Records excerpted from a collection:
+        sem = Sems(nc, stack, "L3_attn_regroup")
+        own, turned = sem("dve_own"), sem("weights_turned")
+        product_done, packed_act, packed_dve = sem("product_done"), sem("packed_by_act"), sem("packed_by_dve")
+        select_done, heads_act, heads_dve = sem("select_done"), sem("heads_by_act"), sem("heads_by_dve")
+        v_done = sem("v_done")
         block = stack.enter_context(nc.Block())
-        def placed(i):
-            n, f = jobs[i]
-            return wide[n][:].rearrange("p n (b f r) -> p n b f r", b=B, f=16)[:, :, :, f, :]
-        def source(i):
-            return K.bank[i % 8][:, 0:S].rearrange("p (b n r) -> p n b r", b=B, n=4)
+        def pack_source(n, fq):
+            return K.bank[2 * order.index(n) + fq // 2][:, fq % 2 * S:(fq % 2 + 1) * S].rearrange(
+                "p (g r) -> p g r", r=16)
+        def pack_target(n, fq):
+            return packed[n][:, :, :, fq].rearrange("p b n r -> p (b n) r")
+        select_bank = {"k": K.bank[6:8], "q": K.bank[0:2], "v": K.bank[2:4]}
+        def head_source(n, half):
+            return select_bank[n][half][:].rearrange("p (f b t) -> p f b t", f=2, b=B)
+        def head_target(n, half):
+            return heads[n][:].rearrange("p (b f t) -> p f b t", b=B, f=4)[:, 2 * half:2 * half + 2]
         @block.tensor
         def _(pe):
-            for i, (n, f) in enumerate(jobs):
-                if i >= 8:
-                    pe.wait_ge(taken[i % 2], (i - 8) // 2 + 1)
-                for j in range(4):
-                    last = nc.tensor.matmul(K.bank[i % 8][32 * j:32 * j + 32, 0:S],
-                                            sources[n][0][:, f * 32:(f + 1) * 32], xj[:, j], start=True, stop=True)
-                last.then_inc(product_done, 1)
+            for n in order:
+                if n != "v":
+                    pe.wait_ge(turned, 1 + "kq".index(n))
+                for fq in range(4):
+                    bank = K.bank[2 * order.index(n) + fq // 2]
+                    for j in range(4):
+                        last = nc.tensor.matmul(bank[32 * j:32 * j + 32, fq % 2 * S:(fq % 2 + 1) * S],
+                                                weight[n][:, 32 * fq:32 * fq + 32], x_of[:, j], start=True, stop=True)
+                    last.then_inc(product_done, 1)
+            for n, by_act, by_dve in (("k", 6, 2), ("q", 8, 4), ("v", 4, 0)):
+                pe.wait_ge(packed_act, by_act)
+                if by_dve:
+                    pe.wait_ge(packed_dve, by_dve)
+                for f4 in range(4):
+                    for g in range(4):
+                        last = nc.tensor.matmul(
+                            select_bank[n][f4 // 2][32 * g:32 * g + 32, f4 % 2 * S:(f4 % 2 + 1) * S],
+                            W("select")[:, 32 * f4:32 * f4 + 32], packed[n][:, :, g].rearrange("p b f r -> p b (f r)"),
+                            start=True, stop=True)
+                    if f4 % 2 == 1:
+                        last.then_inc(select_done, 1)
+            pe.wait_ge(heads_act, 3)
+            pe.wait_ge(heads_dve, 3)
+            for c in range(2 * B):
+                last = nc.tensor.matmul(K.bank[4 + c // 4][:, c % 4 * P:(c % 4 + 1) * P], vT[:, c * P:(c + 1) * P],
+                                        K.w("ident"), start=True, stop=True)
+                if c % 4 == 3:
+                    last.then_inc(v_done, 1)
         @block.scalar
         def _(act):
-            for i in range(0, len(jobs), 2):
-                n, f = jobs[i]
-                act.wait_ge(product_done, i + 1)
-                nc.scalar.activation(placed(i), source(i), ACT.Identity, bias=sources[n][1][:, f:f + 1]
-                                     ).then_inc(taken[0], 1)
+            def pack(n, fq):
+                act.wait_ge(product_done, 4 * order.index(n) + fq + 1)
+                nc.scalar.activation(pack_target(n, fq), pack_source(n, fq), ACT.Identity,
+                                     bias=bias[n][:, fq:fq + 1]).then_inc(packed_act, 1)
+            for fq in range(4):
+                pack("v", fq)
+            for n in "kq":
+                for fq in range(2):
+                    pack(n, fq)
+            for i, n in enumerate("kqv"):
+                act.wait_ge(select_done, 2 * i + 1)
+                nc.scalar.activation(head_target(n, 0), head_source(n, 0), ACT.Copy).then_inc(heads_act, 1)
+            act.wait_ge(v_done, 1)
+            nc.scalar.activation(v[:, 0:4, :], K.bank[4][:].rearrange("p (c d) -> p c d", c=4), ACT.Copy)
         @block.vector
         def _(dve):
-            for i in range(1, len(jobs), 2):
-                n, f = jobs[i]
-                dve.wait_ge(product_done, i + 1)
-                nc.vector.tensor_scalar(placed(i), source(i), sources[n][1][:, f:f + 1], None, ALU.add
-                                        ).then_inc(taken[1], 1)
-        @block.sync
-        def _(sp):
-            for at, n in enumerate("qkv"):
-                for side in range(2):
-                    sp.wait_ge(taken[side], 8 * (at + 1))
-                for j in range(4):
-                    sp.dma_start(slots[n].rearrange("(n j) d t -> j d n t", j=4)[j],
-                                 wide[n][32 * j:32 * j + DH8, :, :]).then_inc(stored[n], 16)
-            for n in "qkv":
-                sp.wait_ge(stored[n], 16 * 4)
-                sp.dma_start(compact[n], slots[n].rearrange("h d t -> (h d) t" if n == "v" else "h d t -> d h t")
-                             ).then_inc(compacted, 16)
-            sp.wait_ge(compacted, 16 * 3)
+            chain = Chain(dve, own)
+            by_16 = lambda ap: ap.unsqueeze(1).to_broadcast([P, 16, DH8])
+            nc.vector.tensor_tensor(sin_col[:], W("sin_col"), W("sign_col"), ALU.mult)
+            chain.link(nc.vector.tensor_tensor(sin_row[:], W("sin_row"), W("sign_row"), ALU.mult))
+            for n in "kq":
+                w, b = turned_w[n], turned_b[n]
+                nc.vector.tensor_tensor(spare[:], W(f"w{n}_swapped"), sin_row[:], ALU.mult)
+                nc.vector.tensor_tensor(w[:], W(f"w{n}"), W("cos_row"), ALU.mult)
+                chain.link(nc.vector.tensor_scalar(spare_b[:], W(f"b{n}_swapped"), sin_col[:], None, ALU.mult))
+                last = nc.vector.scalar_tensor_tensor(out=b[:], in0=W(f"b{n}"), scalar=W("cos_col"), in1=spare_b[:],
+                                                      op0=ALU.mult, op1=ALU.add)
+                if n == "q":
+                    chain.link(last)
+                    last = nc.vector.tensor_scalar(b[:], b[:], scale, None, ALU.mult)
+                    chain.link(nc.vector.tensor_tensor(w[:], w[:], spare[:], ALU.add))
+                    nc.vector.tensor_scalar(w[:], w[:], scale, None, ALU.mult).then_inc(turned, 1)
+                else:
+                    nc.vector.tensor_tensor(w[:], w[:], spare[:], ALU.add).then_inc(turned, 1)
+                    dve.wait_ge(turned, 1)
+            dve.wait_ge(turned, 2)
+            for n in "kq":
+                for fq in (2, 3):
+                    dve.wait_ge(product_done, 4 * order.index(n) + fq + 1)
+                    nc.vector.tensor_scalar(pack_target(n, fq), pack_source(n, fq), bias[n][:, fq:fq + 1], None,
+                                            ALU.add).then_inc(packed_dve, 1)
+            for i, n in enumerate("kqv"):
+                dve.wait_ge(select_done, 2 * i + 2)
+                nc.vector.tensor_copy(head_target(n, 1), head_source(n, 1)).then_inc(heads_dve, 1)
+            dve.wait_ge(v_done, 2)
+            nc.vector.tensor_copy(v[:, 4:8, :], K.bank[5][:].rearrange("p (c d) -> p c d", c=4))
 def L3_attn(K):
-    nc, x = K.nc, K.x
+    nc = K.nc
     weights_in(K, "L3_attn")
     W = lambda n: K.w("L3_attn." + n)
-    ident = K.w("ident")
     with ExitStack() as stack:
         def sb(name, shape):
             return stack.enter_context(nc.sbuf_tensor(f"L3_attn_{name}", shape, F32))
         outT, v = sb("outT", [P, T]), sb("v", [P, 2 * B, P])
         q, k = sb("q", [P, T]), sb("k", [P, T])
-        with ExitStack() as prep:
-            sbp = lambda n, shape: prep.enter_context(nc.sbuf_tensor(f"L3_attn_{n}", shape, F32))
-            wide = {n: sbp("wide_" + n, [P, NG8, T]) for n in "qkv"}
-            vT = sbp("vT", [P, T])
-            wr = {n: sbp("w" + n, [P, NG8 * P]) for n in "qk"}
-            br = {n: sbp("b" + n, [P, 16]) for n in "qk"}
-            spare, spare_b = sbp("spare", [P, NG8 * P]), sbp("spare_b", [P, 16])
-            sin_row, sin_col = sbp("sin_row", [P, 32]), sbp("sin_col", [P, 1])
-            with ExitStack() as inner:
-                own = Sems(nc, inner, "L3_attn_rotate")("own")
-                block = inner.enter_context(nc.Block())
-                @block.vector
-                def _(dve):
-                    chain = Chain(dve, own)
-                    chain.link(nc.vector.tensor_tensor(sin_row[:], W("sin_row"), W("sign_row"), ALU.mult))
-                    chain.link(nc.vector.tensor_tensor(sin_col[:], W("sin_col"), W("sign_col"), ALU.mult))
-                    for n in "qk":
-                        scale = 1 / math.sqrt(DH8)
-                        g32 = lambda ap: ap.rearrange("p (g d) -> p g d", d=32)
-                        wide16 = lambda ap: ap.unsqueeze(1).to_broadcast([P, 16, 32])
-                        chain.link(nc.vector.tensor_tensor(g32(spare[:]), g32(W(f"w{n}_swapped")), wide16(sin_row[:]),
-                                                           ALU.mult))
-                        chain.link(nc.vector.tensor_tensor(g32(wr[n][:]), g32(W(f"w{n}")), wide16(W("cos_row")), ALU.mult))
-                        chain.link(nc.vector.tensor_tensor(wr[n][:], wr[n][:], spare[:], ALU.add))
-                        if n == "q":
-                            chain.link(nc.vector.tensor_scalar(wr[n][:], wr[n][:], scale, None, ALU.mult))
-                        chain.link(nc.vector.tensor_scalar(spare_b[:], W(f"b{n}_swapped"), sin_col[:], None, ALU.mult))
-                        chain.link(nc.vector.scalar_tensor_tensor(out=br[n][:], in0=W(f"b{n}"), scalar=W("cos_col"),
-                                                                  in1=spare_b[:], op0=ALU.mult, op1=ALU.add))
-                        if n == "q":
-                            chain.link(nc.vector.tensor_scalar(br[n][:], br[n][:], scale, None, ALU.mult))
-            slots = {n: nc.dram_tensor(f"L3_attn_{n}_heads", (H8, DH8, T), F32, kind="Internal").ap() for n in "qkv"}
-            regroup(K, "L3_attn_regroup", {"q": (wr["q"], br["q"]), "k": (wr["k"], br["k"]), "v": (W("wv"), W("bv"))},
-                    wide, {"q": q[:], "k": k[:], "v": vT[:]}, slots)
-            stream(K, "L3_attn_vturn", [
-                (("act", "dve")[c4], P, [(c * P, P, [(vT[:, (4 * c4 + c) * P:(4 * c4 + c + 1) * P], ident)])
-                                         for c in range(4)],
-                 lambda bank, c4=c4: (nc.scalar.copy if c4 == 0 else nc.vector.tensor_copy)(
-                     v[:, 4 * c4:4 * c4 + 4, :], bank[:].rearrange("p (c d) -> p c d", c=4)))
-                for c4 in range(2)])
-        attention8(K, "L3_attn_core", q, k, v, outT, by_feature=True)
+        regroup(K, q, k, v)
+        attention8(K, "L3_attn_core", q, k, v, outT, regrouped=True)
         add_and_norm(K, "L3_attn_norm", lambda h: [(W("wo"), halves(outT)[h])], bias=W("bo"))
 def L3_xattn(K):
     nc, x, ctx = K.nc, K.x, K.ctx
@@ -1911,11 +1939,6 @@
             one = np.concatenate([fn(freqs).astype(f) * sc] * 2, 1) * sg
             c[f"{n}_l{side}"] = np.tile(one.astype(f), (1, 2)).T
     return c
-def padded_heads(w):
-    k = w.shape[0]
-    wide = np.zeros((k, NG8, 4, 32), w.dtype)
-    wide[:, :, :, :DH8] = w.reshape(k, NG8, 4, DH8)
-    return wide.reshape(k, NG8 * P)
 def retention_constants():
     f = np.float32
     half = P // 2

## Exercise prompt
Using the records above, copy each line that contains "block".

## Completed exercise
         block = stack.enter_context(nc.Block())
         @block.tensor
         @block.scalar
         @block.vector
-        @block.sync
-                block = inner.enter_context(nc.Block())
-                @block.vector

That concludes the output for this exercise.